FPGAに実装するマンデルブロ集合のプログラムを固定小数点演算を使って更に高速化します。

前回の「マンデルブロ集合の浮動小数点演算をFPGAで並列化する」で書いたプログラムを固定小数点で計算する形に修正したところ、1演算コアあたりの回路規模が大幅に減少したため、ZYNQ-7020のFPGA上に32個のマンデルブロ集合演算コアを実装することができました。これにより演算性能が大幅に向上し、シングルスレッドの浮動小数点版と比較して260倍速を達成しました。

ベンチマーク条件と結果は以下の通りです。

演算方式チューニング設定演算コア数所要時間(秒)スピードアップ比
浮動小数点デフォルト1357.31
浮動小数点浮動小数点IPチューン(Max DSP, レイテンシ2)1149.62.39
固定小数点デフォルト165.25.48
固定小数点Chaining, Operation strength reduction142.48.44
固定小数点Chaining, Operation strength reduction321.37260.5

ベンチマーク用パラメーター設定
max_count: 255
frames: 10
cx: 0.7509765625f
cy: 0.0f
start dx: 0.25f / 512.0f
zoom speed: 246.0f / 256.0f

プロジェクトの準備

「マンデルブロ集合の浮動小数点演算をFPGAで並列化する」と同様にプロジェクトをセットアップします。

ソースコードのダウンロードとHDLコードの生成

端末で、

cd ~/parallella_hw_projects/user_ip/edk/pcores

wget -O synthesijer_template_mandelbrot_fixed.tar.gz https://cellspe.matrix.jp/files/synthesijer_template_mandelbrot_fixed.tar.gz

tar xzf synthesijer_template_mandelbrot_fixed.tar.gz

Synthesijerを実行してJavaプログラムからVerilog HDLコードを生成します。

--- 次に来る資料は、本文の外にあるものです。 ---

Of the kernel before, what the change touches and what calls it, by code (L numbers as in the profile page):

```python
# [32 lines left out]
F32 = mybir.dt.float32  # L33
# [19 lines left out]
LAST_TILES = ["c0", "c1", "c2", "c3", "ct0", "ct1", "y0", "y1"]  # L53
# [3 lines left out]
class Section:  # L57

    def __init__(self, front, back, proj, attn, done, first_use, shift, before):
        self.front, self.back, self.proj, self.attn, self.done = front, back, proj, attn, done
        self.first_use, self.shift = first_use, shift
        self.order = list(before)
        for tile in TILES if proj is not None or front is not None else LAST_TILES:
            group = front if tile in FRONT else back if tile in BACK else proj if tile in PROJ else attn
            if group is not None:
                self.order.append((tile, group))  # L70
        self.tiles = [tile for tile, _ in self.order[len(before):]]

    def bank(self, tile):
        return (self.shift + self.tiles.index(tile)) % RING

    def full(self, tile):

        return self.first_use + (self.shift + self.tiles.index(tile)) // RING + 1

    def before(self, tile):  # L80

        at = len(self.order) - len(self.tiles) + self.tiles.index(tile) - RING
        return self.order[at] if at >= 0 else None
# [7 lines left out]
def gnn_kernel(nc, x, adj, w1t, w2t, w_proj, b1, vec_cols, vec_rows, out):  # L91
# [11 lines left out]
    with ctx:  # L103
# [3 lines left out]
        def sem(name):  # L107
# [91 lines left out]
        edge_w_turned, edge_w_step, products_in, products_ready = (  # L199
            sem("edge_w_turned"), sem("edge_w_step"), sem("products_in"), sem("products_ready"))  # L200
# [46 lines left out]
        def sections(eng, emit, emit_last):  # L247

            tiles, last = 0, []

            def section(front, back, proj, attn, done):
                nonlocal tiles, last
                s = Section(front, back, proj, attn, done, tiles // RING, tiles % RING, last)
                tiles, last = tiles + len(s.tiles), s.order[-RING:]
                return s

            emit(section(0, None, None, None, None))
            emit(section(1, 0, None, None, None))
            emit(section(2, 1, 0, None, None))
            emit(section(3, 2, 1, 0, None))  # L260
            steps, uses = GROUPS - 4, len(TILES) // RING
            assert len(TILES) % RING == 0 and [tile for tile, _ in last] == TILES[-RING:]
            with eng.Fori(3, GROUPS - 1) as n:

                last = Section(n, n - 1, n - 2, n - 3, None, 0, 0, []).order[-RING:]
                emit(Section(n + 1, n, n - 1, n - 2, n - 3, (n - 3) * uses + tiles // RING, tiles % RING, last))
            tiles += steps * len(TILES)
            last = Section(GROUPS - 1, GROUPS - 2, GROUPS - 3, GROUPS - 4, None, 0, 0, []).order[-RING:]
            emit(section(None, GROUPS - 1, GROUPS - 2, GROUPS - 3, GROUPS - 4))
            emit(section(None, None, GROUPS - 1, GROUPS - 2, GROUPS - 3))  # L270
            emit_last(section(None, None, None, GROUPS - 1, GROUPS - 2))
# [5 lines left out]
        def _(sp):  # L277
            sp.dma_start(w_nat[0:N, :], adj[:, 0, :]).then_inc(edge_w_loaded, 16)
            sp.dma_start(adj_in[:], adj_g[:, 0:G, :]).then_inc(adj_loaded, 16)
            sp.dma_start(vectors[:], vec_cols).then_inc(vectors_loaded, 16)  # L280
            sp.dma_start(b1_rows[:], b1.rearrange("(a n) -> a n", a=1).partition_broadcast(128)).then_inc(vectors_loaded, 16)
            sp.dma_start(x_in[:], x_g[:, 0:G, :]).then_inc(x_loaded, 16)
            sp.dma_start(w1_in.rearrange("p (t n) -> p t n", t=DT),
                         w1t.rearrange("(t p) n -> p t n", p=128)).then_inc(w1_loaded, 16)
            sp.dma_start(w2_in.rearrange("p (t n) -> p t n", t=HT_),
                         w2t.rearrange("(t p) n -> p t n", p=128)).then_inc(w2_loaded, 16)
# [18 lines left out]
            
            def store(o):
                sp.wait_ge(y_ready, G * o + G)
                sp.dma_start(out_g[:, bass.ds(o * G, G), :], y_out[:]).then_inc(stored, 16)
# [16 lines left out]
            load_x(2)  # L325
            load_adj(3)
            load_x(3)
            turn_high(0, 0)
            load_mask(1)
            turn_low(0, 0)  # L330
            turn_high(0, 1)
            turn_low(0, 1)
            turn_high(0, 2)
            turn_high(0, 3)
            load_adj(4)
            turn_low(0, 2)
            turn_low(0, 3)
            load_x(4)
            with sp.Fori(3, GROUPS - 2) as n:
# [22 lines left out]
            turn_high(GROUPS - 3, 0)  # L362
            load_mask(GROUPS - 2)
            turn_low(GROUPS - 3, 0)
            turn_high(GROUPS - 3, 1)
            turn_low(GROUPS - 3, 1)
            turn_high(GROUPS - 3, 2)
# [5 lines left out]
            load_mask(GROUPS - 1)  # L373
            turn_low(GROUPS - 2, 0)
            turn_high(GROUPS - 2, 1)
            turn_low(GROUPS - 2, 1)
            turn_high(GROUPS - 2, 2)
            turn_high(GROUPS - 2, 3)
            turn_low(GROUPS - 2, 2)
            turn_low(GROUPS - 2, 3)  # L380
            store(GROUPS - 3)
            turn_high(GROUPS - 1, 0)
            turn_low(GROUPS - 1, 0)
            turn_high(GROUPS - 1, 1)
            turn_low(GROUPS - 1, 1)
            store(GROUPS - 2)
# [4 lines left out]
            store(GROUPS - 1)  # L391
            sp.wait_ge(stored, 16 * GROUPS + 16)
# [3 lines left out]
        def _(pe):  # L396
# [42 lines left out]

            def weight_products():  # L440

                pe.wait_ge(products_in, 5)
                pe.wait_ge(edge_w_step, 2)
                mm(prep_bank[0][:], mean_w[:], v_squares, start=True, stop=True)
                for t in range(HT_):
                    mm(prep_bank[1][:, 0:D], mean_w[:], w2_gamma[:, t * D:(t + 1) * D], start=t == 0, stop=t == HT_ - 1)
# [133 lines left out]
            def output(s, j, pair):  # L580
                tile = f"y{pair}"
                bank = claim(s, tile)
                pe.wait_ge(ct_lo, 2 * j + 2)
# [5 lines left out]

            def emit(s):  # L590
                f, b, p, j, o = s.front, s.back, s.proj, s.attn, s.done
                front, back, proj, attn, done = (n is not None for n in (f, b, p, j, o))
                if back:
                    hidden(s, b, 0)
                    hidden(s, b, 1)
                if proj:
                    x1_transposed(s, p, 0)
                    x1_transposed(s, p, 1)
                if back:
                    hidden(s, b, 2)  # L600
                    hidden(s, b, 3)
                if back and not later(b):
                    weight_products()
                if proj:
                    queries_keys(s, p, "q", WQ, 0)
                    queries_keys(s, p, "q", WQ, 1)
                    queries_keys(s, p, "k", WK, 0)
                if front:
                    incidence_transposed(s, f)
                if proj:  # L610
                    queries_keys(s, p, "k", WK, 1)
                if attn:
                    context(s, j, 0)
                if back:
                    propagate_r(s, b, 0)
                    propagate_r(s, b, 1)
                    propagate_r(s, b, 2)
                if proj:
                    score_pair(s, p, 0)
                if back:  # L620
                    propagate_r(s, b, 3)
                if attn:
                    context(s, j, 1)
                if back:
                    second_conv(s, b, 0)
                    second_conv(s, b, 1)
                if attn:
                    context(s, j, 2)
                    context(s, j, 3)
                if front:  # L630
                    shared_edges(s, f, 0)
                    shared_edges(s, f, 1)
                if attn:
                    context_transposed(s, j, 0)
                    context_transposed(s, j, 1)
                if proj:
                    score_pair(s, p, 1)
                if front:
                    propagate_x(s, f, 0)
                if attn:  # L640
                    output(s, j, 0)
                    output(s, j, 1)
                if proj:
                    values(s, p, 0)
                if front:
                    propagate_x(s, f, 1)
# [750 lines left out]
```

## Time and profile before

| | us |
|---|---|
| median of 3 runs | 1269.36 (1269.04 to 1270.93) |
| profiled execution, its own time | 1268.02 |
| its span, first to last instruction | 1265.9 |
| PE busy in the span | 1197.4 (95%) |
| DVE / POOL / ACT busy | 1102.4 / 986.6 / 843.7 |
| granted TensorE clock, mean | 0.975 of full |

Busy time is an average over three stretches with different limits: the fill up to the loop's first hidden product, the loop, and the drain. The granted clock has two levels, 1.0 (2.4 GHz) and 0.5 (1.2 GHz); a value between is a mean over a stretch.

cd synthesijer_template_v1_00_a/devl/synthesijer

make

ビットストリームの生成・転送

前回と同様に、「system_i-system(system.xmp)」を「Reset Output Products」してからビットストリームを生成、Parallellaに転送します。

ドライバのコンパイル・実行

ドライバのプログラムは synthesijer_template_v1_00_a/devl/driver/synthesijer_template_driver_mandelbrot_fixed.tar.gz に入っています。これも前回と同様の方法でParallellaに転送してmake、実行します。

ソースコード

これらのソースコードはBSD 2-Clauseライセンスで公開します。

Template.java : コントロール、描画クラス

32コア版のソースは冗長なので1コア版を掲載します。基本的な構造は同じです。

/*
  Copyright (c) 2015, miya
  All rights reserved.

  Redistribution and use in source and binary forms, with or without modification, are permitted provided that the following conditions are met:

  1. Redistributions of source code must retain the above copyright notice, this list of conditions and the following disclaimer.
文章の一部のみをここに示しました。